Celal BAŞLANGIÇ
Devekuşu Kabare tiyatrosu son derece iddialı yeni bir oyuna hazırlanıyor; “İnsanlığın Lüzumu Yok”.
Provaların finaline gelmişler, bir süre sonra sahneye çıkacak oyun.
Tam o sırada 12 Eylül darbesi oluyor.
Zeki Alasya, Metin Akpınar’a bakıyor; Akpınar, Alasya’ya.
İkisi de “Ayvayı yedik, bu oyunu oynayamayacağız galiba” modundalar.

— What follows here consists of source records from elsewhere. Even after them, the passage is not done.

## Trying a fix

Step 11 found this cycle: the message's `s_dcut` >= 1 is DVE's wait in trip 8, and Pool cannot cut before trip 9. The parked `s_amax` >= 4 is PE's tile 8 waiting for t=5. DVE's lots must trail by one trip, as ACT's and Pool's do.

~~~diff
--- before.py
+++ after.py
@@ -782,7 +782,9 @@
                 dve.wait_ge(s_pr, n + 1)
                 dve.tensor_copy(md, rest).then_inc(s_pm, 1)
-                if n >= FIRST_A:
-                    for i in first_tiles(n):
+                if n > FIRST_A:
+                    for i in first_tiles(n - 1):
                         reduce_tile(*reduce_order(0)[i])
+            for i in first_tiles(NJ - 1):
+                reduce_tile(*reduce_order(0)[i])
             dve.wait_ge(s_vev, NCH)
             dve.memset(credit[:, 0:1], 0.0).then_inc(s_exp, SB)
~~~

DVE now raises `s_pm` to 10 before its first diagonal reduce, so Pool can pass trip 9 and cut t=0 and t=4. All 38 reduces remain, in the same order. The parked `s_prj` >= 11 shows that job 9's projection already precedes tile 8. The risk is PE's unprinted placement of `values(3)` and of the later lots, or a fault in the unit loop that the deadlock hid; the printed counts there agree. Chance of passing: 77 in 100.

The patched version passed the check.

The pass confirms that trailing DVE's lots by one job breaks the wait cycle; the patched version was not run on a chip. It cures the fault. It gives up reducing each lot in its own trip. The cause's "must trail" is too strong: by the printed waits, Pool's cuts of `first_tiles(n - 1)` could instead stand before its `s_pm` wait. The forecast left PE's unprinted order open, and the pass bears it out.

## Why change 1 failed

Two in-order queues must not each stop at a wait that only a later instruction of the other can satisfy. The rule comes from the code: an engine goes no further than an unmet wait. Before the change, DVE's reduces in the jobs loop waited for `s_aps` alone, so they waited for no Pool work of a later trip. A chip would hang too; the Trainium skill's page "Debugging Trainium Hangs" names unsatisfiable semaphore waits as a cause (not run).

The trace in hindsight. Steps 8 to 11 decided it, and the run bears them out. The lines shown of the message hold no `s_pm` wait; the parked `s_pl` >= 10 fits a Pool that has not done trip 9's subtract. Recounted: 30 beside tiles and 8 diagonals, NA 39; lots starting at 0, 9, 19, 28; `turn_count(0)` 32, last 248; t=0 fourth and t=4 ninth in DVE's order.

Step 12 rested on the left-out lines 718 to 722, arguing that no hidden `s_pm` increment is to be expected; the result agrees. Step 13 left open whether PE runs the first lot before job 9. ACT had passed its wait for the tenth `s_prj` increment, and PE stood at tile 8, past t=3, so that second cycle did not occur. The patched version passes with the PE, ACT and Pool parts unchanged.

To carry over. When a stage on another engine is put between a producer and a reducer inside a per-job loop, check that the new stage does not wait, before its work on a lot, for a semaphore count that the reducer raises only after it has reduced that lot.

Her şeyi göze alıp sahneliyorlar oyunu.
Aradan bir süre geçiyor, faşist darbenin başı Kenan Evren, Zeki Alasya’yı çağırıyor.
Alasya şaşkın. Öyle ya, Devekuşu Kabare’ye bir davet geliyorsa Zeki’yle birlikte Metin’e de gelirdi. Ancak ortam telefon açıp “Niye yalnız beni çağırıyorsunuz” diye sormaya uygun değil. Çaresiz, Zeki Alasya gidiyor verilen randevuya.
İçeri girerken Evren’in yaveri uyarıyor “Sayın devlet başkanı” diyeceksiniz.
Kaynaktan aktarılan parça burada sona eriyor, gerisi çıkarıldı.